Activity:
Copy out the data line by line exactly, from its start to the line bearing "of feat; feat_ready.", inclusive.

Extracted data entries
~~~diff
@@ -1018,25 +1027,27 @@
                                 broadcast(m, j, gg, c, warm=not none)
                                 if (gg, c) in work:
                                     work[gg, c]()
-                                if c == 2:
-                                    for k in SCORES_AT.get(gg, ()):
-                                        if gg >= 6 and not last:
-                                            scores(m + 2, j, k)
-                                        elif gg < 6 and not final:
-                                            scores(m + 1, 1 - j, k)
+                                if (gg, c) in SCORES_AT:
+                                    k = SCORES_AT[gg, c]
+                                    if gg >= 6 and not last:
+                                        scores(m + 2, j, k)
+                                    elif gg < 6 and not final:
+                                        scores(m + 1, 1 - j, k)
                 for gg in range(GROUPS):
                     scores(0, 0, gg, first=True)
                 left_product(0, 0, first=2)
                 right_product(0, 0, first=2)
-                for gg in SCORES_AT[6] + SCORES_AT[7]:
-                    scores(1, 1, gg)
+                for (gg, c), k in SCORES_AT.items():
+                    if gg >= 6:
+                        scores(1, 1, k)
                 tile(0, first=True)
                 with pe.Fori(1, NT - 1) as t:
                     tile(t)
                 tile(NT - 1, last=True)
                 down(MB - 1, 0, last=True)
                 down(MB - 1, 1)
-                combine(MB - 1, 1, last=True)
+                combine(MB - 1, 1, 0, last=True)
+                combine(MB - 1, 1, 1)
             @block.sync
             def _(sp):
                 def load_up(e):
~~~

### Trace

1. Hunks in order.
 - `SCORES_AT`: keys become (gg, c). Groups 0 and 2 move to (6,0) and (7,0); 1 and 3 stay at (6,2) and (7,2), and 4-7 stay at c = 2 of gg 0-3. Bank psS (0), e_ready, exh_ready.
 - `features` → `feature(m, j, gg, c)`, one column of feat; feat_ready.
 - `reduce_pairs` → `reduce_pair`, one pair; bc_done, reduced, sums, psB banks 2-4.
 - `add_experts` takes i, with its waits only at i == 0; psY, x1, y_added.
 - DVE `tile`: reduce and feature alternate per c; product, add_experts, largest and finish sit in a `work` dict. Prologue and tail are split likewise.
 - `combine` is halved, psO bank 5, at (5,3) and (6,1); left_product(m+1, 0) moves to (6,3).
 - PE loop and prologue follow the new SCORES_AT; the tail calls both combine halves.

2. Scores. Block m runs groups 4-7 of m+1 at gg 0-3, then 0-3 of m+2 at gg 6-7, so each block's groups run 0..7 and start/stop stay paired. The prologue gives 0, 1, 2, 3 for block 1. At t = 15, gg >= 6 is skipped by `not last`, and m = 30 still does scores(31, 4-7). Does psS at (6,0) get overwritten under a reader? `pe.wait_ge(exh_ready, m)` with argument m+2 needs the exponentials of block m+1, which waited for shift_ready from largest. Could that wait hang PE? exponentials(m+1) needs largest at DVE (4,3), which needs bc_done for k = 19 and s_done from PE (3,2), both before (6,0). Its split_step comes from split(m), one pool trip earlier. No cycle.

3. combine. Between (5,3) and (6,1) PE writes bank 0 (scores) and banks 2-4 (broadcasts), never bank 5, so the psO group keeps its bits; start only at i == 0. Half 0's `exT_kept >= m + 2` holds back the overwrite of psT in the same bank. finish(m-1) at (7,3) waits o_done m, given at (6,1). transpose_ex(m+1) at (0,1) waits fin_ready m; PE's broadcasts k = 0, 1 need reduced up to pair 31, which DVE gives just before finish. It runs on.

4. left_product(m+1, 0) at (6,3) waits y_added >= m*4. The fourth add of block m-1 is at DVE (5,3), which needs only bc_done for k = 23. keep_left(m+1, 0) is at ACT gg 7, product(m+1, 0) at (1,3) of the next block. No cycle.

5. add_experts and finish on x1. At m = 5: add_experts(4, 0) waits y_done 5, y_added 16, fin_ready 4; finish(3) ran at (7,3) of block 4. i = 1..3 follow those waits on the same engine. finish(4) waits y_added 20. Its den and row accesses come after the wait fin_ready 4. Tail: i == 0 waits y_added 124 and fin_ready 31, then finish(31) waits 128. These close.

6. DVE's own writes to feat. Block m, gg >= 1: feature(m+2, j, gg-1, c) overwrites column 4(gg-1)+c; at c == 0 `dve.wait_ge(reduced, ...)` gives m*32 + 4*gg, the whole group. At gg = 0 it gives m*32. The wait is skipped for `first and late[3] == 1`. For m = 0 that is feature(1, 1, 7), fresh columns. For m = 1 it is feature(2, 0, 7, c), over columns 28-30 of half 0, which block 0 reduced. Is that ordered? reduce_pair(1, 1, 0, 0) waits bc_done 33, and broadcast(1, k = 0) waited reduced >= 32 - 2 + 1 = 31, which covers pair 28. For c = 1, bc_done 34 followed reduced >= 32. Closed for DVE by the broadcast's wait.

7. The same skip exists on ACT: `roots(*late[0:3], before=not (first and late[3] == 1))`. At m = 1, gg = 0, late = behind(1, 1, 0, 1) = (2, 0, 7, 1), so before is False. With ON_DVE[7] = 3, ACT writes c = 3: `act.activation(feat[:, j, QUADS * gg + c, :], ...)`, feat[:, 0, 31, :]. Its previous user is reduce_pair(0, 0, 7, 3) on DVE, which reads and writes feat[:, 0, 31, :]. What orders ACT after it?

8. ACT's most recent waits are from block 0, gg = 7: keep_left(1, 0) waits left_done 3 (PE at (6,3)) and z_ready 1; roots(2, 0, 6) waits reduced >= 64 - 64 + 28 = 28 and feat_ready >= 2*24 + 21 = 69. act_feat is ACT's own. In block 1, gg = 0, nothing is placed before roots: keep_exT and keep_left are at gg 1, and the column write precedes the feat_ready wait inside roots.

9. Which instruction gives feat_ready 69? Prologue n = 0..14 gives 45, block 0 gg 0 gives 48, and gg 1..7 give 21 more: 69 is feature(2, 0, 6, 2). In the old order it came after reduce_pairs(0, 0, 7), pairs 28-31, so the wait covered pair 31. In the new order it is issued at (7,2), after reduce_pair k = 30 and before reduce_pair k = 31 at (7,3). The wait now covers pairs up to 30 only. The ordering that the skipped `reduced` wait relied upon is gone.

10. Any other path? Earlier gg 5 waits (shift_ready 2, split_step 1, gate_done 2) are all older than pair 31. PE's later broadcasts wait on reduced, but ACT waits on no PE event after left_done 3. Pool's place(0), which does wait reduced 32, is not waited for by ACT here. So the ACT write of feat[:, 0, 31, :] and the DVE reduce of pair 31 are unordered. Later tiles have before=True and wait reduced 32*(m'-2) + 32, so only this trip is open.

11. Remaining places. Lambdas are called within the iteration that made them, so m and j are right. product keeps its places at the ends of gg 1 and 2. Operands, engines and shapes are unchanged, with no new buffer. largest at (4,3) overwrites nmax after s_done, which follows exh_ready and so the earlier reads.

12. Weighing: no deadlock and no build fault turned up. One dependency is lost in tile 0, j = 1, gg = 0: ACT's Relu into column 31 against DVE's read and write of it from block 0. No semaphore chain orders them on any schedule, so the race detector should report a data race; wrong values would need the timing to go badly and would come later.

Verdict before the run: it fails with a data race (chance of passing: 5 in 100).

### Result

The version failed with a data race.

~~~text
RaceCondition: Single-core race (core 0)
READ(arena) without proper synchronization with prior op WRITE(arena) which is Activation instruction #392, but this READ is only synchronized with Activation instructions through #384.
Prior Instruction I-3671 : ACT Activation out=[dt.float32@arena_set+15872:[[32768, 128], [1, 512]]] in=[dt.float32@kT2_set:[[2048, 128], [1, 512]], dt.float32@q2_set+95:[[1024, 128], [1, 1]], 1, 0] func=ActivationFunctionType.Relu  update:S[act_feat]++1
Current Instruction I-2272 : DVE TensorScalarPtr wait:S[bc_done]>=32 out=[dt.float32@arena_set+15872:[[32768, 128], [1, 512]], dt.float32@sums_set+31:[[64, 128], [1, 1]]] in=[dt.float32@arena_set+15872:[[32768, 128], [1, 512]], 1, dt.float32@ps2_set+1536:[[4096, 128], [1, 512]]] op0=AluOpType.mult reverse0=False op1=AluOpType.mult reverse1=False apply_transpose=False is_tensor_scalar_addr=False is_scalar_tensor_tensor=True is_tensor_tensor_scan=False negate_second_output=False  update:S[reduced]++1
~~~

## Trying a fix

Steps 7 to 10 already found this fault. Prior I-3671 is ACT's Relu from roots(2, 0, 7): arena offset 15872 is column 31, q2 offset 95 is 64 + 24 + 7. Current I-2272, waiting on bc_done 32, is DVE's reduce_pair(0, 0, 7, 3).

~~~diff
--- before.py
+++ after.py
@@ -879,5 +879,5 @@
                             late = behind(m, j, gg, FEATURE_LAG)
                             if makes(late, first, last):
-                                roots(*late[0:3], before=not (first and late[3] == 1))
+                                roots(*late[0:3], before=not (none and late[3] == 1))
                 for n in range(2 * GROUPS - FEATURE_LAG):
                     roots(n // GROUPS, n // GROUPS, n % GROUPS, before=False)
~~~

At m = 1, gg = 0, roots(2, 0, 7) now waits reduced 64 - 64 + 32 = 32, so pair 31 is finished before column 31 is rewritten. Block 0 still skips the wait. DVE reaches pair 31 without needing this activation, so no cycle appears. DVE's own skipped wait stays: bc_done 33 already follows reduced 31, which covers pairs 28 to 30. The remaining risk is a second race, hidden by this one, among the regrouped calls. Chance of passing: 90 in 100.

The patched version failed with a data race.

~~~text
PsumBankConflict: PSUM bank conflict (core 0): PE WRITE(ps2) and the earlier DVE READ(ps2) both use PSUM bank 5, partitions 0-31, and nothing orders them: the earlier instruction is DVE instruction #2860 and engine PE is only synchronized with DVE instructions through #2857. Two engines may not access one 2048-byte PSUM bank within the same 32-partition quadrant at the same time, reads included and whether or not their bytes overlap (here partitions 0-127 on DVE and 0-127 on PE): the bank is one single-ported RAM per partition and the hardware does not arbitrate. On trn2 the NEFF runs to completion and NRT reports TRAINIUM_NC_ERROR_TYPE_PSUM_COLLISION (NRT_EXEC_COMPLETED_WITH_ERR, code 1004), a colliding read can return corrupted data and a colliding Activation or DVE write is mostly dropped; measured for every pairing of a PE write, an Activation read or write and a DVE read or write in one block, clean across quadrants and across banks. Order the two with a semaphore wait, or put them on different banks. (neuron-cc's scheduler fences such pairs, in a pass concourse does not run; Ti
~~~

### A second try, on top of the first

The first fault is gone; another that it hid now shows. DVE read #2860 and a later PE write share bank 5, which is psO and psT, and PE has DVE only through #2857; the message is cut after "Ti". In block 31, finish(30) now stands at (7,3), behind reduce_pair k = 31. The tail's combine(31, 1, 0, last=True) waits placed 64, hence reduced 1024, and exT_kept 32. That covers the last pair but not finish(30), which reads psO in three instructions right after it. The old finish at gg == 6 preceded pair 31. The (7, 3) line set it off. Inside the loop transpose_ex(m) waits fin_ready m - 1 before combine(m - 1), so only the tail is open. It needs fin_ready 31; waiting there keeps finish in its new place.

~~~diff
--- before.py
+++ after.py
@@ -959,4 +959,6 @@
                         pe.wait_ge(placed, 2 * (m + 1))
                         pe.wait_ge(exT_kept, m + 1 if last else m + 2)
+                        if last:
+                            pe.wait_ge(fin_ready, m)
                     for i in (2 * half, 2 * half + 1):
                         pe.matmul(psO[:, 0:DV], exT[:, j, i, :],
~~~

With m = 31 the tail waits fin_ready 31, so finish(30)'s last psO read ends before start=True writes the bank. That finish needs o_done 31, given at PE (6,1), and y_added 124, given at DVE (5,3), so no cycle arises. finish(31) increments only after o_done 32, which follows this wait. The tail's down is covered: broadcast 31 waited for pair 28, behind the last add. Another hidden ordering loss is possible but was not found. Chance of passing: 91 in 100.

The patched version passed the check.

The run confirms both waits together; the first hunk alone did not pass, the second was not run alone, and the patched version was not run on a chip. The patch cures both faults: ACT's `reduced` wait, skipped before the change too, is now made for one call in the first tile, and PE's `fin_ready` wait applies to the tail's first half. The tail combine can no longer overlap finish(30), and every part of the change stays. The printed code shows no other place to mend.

Response:
~~~diff
@@ -1018,25 +1027,27 @@
                                 broadcast(m, j, gg, c, warm=not none)
                                 if (gg, c) in work:
                                     work[gg, c]()
-                                if c == 2:
-                                    for k in SCORES_AT.get(gg, ()):
-                                        if gg >= 6 and not last:
-                                            scores(m + 2, j, k)
-                                        elif gg < 6 and not final:
-                                            scores(m + 1, 1 - j, k)
+                                if (gg, c) in SCORES_AT:
+                                    k = SCORES_AT[gg, c]
+                                    if gg >= 6 and not last:
+                                        scores(m + 2, j, k)
+                                    elif gg < 6 and not final:
+                                        scores(m + 1, 1 - j, k)
                 for gg in range(GROUPS):
                     scores(0, 0, gg, first=True)
                 left_product(0, 0, first=2)
                 right_product(0, 0, first=2)
-                for gg in SCORES_AT[6] + SCORES_AT[7]:
-                    scores(1, 1, gg)
+                for (gg, c), k in SCORES_AT.items():
+                    if gg >= 6:
+                        scores(1, 1, k)
                 tile(0, first=True)
                 with pe.Fori(1, NT - 1) as t:
                     tile(t)
                 tile(NT - 1, last=True)
                 down(MB - 1, 0, last=True)
                 down(MB - 1, 1)
-                combine(MB - 1, 1, last=True)
+                combine(MB - 1, 1, 0, last=True)
+                combine(MB - 1, 1, 1)
             @block.sync
             def _(sp):
                 def load_up(e):
~~~

### Trace

1. Hunks in order.
 - `SCORES_AT`: keys become (gg, c). Groups 0 and 2 move to (6,0) and (7,0); 1 and 3 stay at (6,2) and (7,2), and 4-7 stay at c = 2 of gg 0-3. Bank psS (0), e_ready, exh_ready.
 - `features` → `feature(m, j, gg, c)`, one column of feat; feat_ready.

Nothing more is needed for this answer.